三人自是滿心氣憤,想到衆仙門也不過如此,心思狹隘,自私自利之人比比皆是。如今仙門竟也小人當道,便不住感嘆世態涼薄。
“這事也就鬧了幾天,我回去時衆人雖是一派悲哀之氣,但山上修行卻並未耽擱。慢慢也就想開了,不過是一個香鼎,太公是真仙,又怎會在乎一個器物,若是心誠便是用只碗了敬香,太公也不會怪罪的。
只是這事過去便過去了,也算不得什麼。後來卻出了更大的事。”
刑嶽一聽又是張了嘴:“竟還有更大的事?”
“正是,山上就是如此一派不死不活的氣氛,依舊練武研習道法,生活日常並不曾改變。但忽的有一日師祖竟醒轉了。”
“姜真人醒了?這倒是件大事,但姜真人到底是何時醒的,因何你不下山來告訴我們?徒令阿凝着急。”
“醒了卻是件大事,但卻不是你說的大事。三界大戰之後我們在山上鬧騰,折騰小師叔。青雲峯那邊洪息大師一直給師祖聚魂,整整法事做了七七四十九天。洪息大師說了聲‘無礙了,只看他自己何時醒轉’便下了山去,隨後便由我照顧着師祖。自我上了青雲峯,便下不得山了。那之後我們便沒見過了。

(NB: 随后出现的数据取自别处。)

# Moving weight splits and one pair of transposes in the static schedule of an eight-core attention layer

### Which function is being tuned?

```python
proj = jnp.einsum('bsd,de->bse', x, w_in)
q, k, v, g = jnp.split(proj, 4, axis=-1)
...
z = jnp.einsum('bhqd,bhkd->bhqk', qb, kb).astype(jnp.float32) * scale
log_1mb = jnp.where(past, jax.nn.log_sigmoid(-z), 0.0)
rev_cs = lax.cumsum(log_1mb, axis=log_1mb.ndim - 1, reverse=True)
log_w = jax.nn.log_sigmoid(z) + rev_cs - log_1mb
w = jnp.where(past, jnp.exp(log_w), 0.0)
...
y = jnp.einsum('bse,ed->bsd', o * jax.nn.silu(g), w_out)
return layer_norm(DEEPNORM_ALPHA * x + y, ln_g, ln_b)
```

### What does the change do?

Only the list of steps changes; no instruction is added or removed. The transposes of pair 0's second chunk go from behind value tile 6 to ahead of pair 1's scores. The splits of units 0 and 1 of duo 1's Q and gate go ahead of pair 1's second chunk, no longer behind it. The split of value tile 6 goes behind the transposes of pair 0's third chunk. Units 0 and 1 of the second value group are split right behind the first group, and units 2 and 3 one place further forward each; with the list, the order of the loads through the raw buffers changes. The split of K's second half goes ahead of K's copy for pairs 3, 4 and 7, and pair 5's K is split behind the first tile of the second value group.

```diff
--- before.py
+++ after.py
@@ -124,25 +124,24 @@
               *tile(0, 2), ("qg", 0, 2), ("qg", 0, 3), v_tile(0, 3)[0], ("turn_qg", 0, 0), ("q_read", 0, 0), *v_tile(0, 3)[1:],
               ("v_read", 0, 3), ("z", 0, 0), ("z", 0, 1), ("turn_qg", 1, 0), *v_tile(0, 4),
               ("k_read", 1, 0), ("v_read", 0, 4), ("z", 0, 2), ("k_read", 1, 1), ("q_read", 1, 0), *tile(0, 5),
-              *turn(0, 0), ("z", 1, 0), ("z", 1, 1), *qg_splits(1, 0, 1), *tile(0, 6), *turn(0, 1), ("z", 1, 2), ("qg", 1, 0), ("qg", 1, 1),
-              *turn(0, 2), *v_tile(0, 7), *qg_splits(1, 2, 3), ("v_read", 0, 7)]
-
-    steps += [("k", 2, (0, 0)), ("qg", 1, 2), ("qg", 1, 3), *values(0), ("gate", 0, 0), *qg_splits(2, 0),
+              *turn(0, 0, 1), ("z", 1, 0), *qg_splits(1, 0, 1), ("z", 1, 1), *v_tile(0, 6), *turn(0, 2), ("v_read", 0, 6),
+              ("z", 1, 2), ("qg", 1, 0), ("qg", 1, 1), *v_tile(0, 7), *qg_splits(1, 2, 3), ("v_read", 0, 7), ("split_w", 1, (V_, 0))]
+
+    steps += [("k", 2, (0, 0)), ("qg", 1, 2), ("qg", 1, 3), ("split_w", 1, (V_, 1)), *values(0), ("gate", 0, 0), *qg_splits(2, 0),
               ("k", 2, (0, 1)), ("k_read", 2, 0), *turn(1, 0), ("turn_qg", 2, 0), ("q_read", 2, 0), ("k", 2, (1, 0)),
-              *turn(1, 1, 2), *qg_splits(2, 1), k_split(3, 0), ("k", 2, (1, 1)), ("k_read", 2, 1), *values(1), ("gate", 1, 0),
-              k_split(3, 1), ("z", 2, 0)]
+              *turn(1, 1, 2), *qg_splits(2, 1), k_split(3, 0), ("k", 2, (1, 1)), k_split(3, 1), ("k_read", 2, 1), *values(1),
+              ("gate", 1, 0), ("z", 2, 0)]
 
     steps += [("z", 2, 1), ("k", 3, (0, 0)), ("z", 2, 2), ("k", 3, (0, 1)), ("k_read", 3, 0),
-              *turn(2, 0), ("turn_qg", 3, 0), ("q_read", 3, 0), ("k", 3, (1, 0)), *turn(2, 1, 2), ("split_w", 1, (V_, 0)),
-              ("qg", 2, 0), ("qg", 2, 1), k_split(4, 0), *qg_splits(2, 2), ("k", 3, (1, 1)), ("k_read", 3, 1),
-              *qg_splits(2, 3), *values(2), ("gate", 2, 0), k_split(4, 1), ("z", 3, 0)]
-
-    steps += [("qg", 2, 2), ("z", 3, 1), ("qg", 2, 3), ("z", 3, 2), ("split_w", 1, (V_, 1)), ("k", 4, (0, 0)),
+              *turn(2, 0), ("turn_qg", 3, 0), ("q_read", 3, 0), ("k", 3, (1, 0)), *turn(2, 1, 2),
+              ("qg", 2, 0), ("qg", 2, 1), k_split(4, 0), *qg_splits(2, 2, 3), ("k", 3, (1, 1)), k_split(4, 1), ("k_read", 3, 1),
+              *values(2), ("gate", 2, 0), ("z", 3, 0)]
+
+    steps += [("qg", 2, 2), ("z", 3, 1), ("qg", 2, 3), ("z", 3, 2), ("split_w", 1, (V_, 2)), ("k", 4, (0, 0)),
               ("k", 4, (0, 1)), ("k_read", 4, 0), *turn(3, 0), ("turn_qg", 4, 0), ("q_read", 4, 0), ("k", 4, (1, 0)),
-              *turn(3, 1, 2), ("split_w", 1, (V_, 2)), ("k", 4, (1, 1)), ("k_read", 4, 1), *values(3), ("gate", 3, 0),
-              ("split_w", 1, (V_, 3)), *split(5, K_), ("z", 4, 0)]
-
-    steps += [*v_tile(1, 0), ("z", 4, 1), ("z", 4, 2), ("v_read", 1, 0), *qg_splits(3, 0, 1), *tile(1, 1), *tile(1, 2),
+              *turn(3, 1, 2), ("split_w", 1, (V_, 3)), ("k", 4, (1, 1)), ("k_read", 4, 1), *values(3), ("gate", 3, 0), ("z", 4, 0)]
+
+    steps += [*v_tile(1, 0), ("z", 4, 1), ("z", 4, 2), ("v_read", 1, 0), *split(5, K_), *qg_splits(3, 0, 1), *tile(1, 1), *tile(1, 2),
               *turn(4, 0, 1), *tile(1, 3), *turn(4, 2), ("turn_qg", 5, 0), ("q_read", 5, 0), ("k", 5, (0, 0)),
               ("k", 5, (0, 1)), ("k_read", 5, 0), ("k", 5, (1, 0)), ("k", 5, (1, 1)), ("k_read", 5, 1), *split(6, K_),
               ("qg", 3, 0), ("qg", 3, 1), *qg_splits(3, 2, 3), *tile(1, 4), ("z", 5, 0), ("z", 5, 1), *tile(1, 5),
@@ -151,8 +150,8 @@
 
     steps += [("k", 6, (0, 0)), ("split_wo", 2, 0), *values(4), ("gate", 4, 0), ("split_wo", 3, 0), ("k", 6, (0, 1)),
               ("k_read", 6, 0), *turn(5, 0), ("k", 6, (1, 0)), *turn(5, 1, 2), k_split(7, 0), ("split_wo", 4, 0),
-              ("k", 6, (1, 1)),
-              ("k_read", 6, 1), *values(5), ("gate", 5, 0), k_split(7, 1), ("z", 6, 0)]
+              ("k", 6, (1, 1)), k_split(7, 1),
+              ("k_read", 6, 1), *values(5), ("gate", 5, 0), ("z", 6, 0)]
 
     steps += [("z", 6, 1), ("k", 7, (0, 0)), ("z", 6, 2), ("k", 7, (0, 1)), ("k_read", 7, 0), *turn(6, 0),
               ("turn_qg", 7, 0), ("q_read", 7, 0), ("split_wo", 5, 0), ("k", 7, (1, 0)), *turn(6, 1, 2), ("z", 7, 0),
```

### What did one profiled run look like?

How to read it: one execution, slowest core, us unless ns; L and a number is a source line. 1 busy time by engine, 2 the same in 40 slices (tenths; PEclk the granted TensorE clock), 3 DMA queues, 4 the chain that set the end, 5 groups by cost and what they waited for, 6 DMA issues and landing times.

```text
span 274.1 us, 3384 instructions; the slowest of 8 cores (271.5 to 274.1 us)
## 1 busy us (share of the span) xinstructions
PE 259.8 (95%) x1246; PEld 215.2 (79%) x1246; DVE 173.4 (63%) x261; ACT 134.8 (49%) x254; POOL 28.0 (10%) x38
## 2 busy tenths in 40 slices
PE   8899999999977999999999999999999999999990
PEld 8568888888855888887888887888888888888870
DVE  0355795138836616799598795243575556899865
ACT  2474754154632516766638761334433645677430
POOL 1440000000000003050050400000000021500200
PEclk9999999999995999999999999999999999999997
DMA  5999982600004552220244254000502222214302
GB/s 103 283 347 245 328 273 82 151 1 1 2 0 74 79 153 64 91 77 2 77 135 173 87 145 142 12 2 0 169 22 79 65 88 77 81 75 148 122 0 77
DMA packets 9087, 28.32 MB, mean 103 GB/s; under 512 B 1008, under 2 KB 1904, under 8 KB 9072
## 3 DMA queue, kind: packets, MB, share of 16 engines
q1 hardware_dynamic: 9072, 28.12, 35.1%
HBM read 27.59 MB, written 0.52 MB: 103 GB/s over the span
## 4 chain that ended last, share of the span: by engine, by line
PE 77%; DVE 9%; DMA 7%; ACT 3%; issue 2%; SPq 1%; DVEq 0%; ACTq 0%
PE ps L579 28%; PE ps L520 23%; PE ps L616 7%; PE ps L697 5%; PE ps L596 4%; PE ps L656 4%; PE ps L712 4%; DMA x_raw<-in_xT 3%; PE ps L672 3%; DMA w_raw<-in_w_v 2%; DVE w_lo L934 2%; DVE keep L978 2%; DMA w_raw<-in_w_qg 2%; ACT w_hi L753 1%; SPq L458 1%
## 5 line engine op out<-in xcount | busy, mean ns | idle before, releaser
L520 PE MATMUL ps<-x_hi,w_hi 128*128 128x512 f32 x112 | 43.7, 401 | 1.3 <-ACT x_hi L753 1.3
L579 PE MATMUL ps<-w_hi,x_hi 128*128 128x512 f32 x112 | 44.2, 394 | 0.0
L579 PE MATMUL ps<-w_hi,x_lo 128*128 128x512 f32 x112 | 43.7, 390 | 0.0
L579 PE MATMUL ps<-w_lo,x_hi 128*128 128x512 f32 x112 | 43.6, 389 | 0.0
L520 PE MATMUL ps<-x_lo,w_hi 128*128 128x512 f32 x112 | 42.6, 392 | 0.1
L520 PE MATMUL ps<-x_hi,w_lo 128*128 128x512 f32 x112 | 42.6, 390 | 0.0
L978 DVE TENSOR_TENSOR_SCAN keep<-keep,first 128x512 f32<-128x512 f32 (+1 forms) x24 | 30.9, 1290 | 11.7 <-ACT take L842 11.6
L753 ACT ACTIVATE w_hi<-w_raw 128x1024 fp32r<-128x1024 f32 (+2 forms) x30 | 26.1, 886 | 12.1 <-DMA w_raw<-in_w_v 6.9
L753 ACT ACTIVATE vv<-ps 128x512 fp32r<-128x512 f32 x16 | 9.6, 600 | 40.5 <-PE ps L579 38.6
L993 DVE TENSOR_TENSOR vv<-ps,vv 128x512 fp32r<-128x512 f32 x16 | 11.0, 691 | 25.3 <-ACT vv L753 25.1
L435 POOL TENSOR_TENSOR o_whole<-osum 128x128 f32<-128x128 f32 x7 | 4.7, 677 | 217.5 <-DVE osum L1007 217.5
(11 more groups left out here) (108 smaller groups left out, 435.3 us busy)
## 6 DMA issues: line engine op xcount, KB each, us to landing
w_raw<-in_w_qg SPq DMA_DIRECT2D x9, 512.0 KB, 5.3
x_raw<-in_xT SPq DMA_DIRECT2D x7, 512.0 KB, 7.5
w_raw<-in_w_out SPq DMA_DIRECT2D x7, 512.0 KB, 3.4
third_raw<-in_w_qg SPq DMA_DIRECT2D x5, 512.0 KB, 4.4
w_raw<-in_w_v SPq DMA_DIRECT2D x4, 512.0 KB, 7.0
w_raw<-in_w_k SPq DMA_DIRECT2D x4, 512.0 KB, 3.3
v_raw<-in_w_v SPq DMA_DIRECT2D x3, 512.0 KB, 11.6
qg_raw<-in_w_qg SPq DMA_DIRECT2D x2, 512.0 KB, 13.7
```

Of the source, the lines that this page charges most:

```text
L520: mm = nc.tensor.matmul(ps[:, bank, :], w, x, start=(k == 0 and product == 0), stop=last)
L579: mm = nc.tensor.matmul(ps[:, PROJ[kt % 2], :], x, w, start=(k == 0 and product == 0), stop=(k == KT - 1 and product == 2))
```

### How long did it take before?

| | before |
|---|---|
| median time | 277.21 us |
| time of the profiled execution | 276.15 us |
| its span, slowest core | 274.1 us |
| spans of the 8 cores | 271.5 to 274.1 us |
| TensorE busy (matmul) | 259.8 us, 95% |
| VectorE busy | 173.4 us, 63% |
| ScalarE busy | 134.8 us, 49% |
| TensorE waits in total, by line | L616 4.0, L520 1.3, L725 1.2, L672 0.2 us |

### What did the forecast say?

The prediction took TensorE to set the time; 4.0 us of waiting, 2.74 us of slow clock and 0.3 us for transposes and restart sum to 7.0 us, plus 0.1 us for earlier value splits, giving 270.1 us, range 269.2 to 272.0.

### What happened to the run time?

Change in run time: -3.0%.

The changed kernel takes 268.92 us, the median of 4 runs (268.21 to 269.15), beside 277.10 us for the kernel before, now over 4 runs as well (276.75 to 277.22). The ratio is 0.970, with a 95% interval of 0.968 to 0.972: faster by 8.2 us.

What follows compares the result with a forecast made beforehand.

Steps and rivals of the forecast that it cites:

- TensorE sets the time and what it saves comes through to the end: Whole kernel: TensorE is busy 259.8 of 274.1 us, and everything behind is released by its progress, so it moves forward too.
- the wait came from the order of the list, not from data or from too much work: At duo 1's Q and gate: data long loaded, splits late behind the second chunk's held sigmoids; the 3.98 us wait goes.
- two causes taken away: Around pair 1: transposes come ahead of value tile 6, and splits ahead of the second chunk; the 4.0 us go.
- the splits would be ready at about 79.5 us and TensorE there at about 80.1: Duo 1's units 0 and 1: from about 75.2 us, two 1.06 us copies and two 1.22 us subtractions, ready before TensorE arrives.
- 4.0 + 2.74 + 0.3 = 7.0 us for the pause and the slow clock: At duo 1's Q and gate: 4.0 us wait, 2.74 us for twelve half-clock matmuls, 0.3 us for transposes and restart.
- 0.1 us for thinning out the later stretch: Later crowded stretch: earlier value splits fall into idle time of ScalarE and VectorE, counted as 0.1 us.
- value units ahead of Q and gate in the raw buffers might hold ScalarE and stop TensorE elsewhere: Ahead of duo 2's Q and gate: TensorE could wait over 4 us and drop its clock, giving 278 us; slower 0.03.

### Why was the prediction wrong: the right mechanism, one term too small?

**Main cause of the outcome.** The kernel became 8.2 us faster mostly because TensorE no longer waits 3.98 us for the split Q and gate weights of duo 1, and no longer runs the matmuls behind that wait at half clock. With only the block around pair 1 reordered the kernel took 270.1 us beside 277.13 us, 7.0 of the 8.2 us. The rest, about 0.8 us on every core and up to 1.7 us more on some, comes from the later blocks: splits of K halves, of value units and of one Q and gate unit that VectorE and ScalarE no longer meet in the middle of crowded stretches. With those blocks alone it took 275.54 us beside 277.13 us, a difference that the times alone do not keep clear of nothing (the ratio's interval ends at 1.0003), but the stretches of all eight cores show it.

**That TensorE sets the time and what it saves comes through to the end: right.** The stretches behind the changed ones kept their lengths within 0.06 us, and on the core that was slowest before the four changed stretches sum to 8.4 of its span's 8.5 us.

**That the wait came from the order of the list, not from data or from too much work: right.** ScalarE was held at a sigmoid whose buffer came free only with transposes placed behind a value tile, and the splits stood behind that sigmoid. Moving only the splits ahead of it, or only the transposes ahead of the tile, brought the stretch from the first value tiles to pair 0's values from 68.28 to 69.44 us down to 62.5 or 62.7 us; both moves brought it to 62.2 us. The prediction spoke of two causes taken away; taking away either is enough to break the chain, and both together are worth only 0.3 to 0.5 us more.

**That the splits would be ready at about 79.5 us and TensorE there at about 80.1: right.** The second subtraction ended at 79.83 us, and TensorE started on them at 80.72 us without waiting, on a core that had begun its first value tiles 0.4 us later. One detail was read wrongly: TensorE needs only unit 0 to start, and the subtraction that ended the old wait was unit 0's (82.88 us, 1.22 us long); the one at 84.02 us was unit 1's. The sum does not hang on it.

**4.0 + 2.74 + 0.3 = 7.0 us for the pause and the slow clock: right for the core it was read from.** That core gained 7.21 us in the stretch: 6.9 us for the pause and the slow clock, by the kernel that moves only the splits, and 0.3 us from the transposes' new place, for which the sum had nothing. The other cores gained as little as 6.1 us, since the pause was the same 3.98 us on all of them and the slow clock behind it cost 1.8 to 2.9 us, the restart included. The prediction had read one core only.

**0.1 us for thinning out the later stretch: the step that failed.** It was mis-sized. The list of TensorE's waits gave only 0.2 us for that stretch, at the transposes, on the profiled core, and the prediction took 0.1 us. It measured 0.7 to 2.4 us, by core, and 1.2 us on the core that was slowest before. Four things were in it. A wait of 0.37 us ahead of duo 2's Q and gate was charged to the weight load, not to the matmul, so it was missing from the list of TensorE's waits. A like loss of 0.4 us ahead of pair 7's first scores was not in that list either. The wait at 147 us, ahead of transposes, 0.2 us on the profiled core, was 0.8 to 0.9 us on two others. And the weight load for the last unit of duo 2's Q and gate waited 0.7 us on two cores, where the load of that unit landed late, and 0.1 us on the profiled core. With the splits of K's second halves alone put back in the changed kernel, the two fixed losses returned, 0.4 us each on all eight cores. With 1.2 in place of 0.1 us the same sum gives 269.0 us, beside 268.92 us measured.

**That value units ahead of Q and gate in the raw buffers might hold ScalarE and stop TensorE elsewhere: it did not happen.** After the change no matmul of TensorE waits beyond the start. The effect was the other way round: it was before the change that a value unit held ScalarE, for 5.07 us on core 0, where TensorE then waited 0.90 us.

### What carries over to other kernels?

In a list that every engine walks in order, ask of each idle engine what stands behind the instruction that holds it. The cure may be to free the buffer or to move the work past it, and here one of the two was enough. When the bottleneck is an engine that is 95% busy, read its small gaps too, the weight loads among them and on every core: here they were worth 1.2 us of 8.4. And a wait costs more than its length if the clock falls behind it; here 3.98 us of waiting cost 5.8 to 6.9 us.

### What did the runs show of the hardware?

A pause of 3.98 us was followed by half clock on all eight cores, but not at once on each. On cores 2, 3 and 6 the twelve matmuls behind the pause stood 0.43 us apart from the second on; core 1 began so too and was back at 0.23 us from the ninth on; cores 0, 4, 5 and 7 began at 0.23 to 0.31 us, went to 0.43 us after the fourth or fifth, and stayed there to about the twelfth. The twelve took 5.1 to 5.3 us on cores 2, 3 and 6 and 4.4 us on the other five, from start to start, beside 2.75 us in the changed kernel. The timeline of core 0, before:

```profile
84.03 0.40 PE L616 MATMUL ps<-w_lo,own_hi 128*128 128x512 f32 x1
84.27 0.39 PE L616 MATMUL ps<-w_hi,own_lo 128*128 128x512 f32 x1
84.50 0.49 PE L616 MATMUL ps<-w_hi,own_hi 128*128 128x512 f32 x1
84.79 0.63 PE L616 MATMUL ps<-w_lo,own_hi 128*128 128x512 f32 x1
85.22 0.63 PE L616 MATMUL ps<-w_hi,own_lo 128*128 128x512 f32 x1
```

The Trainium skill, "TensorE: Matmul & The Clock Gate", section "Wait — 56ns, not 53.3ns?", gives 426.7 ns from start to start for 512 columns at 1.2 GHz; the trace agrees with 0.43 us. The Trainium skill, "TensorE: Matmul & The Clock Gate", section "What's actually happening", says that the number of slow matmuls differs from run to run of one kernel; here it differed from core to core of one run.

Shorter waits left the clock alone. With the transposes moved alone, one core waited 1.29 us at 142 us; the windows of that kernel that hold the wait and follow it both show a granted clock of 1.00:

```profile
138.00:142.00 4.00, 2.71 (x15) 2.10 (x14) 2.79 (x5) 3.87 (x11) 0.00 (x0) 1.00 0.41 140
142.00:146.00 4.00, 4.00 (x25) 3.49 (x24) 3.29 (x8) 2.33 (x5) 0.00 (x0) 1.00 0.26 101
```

但師祖卻好似並不認識我,一把抓住我的手,問‘阿凝在哪’。”
“師尊……問我?”姜仙凝低聲嘀咕。
“正是,我不敢說斷魂崖之事,只說小師叔去山下除妖了。估計需得十天半月才能回來。師祖也不知信了沒信,倒是鬆了我又躺下睡了。我本是想趁師祖睡着,將此事告訴我師尊。誰知我才走到門口,便被人自身後一把按在大門上,竟然是師祖。想來他剛纔是假睡,就是想看看我去幹什麼吧。
師祖掐着我,問我小師叔到底去了哪裏。若我不說實話便結果了我。我當時真是膽小,從未見過師祖如此,想着恐怕師祖是體內魔息翻涌墮了魔了。
我也不敢扯謊,便把斷魂崖的事說了。誰知師祖立時便放了我走了。”
“走了?走去哪了?”刑嶽急忙問道。
“自然是走去斷魂崖,師祖在斷魂崖下找了七天七夜纔回來。我不敢進去也不敢對別人說。就在崖口等着,等了七天七夜,師祖紅着一雙眼,全身衣服不知爲何破的不成樣子,竟好似地獄裏跑出來的困獸一般。
我也不敢說話,只默默的跟着師祖回了青雲峯。自此師祖便再沒說過一句話,臉色比平日裏更加冰冷,可怕的要命,我從來不敢靠近,只在青雲峯院子裏打坐。
師祖每日盯着我,我也不敢下山,便發了個信訣給我家師尊。但師祖在山上下了結界,任憑誰也不能出入。想來那信訣也是師祖允了才能落到我師尊手中。
便是如此過了這兩年,師祖在若水閣外也設了結界,我幾次想要告訴師祖小師叔其實沒死,但苦於進不去便只好作罷。本是以爲師祖又要閉關百年,我恐怕要老死在青雲峯上了。怎知前些日子師祖忽然自若水閣中出來了,竟是去了我們烤紅薯那爐竈,親自烤紅薯去了。”
“烤紅薯?你山上哪來的紅薯?況且姜真人烤紅薯,這……”刑嶽一邊說着一邊搖搖頭,實是想不出姜問曦那張冷臉要如何烤紅薯。
姜若清聳聳肩表示不知紅薯自哪裏來,又繼續講到:“見師祖似是心情不錯,還能烤紅薯,我便湊過去說了小師叔的事。
但師祖甚是奇怪,當時好似失心瘋一般去斷魂崖下找小師叔屍骨,如今聽了小師叔沒死,竟沒任何反應,就只是烤紅薯。”
“之後呢?”刑嶽繼續追問。
“之後?就沒有之後了,師祖默默烤好紅薯,分給我一塊,剩下的還都吃了。然後默默的回了若水閣。昨日師祖說要下山除妖,今日便帶着我們四個來了。”
“這倒是件大事,只是若按你說的,姜真人自是十分在意阿凝,只是爲何今日見了卻如此疏離?”刑嶽問完,看看姜仙凝。
姜仙凝聽得入神,卻好似早就神遊千里不知出神的想着什麼。